Quelques mètres plus bas, les pinces d’une machine cisaillent en « gouttes » la matière rougeoyante. La juste quantité de verre est injectée dans l’un des 3 000 moules en acier ou en fonte usinés sur place. Une fois formé, le flacon est retourné, soufflé, et le col dessiné. Puis il est déposé par un bras mécanique sur un ultime convoyeur où son aspect et sa brillance deviendront parfaits après un ultime passage sous les flammes. L’étape du verre chaud est terminée.

Optimiser le parachèvement des flacons

L’univers sombre et mécanique laisse place à la blancheur des blouses et des charlottes. Les flacons tièdes sont saisis six par six et auscultés par deux machines comportant chacune une vingtaine de capteurs. Des opérateurs vérifient sur écran la conformité des produits avant un ultime contrôle manuel en bout de ligne. Les flacons conformes sont, pour 55 % d’entre eux, parachevés sur place. Le reste est livré brut chez le client, qui se chargera de la décoration. Les rebuts – 30 % environ – sont brisés et réintroduits dans le circuit de production. Un taux moyen, dans cette industrie, que le groupe espère réduire en investissant dans de nouvelles machines de vision, explique Thierry Rabu, le directeur général du pôle flaconnage.

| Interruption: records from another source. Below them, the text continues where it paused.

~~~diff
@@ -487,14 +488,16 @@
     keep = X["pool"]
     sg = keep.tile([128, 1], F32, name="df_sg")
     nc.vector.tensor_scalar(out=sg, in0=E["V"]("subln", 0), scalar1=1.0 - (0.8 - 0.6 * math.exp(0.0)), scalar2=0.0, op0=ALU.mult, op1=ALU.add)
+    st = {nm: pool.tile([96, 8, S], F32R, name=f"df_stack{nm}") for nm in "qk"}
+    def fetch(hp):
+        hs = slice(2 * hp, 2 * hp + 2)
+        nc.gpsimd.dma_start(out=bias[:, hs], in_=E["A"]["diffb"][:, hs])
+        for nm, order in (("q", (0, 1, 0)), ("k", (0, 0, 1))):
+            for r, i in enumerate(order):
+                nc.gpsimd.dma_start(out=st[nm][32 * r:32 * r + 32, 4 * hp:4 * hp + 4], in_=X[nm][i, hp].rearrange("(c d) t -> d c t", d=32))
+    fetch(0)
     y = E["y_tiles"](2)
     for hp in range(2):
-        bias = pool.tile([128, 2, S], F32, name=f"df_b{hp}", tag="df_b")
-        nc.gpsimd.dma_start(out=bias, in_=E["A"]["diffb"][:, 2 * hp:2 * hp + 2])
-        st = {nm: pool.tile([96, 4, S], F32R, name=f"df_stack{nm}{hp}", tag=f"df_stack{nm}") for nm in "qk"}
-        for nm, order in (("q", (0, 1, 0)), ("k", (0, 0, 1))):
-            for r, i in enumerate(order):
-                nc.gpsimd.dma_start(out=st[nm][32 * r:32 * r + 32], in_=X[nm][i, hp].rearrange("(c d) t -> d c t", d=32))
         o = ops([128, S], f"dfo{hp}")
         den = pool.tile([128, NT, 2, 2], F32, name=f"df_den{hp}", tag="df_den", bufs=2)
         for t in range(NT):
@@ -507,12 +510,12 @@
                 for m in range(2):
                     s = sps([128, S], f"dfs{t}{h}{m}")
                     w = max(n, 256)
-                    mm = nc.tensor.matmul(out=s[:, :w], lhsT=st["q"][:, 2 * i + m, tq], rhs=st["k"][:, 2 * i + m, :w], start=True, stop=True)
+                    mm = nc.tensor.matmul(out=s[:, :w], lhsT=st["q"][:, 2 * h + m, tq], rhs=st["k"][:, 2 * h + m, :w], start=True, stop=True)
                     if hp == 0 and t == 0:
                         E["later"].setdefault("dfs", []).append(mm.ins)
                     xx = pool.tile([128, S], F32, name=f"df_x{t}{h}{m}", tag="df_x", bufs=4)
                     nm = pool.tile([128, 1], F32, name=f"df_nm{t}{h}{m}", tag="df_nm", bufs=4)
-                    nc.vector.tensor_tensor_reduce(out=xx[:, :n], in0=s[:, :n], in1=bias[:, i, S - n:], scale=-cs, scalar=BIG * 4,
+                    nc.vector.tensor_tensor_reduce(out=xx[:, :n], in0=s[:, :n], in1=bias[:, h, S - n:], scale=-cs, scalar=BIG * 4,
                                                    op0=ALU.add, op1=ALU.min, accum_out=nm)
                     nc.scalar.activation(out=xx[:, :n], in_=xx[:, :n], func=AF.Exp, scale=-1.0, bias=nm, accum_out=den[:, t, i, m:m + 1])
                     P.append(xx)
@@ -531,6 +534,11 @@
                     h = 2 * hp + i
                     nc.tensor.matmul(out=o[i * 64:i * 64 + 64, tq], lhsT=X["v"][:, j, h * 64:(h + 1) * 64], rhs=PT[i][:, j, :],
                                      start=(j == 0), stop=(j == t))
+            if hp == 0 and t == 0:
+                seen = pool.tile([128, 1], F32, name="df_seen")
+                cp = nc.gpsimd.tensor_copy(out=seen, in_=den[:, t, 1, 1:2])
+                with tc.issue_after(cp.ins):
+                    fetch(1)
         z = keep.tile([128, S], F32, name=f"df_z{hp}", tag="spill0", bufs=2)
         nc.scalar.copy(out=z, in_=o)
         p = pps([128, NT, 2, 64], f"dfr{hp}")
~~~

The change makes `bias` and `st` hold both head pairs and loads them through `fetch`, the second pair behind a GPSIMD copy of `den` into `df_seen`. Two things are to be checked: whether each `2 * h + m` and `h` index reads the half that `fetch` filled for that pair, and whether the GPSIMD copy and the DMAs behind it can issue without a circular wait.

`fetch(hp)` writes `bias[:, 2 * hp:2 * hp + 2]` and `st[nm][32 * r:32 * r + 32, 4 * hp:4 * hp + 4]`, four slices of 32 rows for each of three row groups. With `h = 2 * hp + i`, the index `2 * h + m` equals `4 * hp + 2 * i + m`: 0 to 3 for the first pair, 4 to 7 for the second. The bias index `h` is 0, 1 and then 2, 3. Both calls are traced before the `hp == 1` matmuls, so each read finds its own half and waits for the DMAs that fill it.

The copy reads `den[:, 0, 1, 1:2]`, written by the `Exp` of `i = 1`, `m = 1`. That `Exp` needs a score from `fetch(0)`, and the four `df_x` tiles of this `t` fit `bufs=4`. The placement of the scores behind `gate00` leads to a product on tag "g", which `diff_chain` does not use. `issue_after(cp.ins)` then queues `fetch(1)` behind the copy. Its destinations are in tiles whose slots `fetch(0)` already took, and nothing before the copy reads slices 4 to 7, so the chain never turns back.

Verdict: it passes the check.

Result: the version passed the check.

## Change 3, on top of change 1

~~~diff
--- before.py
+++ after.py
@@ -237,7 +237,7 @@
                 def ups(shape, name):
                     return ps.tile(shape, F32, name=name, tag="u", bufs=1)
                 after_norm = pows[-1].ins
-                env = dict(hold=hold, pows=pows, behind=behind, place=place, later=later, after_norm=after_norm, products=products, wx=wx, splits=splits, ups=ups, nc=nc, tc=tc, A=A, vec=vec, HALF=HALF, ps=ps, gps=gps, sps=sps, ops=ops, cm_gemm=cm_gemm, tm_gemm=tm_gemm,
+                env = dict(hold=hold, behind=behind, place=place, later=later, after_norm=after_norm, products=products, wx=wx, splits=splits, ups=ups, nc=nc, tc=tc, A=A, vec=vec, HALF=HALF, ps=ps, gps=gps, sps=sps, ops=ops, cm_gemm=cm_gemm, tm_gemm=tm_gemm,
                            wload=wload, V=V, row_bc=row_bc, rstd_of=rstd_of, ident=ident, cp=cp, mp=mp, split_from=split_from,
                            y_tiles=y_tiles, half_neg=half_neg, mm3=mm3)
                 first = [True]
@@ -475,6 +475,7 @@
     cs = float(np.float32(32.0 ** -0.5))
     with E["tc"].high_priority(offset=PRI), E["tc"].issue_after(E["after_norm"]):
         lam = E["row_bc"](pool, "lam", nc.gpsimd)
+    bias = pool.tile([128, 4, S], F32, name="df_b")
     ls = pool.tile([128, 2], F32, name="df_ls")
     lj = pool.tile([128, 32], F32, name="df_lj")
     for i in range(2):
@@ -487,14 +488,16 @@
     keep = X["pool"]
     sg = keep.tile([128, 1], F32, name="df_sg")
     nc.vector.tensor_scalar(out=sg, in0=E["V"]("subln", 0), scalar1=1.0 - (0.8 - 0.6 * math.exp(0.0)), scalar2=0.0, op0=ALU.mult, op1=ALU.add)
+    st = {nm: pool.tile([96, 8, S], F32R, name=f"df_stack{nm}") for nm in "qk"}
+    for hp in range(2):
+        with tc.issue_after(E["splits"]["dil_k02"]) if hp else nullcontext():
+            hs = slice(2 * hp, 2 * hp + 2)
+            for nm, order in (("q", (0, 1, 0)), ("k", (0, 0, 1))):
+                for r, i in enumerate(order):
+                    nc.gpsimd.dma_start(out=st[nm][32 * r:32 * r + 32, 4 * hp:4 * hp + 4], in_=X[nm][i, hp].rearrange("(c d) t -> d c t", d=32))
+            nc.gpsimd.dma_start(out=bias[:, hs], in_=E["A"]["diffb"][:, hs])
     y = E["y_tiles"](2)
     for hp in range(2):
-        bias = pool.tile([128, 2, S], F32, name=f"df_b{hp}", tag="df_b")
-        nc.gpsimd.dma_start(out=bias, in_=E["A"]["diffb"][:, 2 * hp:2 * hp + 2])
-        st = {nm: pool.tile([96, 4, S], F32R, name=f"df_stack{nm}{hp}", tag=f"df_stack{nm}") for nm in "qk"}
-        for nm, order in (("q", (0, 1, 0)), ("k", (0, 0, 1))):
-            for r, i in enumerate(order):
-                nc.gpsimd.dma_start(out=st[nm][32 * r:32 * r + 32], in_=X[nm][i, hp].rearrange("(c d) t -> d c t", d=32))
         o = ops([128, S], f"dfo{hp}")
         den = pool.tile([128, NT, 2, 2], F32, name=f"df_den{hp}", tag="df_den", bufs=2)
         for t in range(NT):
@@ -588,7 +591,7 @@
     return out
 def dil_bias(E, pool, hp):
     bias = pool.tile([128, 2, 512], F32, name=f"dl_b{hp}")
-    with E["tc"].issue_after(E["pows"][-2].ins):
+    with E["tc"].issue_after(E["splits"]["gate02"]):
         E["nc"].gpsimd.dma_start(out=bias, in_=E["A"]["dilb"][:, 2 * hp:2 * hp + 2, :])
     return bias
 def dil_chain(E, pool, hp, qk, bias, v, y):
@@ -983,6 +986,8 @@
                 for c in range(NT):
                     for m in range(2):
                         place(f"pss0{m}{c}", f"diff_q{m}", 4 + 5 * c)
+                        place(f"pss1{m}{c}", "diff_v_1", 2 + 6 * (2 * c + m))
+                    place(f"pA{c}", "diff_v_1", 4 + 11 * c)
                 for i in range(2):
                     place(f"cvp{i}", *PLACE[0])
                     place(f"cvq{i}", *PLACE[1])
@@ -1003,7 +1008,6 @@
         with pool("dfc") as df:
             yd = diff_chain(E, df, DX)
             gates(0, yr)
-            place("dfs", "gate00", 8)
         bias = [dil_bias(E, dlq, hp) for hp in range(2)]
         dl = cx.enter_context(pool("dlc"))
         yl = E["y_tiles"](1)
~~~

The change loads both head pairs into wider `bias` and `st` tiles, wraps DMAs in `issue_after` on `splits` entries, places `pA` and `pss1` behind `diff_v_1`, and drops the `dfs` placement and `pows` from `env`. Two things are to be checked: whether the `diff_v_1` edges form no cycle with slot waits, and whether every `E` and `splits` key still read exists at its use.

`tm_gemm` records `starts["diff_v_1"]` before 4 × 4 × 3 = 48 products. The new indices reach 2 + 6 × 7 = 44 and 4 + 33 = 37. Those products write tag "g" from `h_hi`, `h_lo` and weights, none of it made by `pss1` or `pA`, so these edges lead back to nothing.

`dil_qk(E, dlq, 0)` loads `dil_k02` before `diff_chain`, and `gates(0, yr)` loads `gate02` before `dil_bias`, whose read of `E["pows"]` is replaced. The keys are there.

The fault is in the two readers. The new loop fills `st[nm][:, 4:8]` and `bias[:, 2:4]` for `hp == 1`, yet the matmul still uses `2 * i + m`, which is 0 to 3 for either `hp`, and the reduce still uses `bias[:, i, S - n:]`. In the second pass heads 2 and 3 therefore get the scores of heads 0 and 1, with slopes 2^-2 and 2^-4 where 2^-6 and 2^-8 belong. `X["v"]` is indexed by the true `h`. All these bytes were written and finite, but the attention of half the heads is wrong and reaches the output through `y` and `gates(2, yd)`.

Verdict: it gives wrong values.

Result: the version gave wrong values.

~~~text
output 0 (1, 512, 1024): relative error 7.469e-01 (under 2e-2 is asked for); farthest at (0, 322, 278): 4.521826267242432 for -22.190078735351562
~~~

Globalement, l’étape de parachèvement a bénéficié de 17 millions d’euros d’investissements répartis sur les trois sites français de flaconnage – Guimerville, Gamaches (Somme) et Beaugency (Loiret). « Le groupe va développer l’automatisation et réorganiser les flux dans le parachèvement pour répondre à la concurrence de pays à bas coût », précise Tristan Farabet, le directeur général du groupe. À Guimerville, la zone de collage, sérigraphie et assemblage a été revue pour améliorer l’ergonomie et la performance. De nouvelles machines, comme le robot qui pose le silicone sur le col ou l’automate qui décaisse à grande vitesse, démontrent l’ambition du groupe : un pied dans la tradition, un autre dans l’innovation. Pour pérenniser ce savoir-faire, une Pochet Academy ouvrira ses portes dans les prochains mois.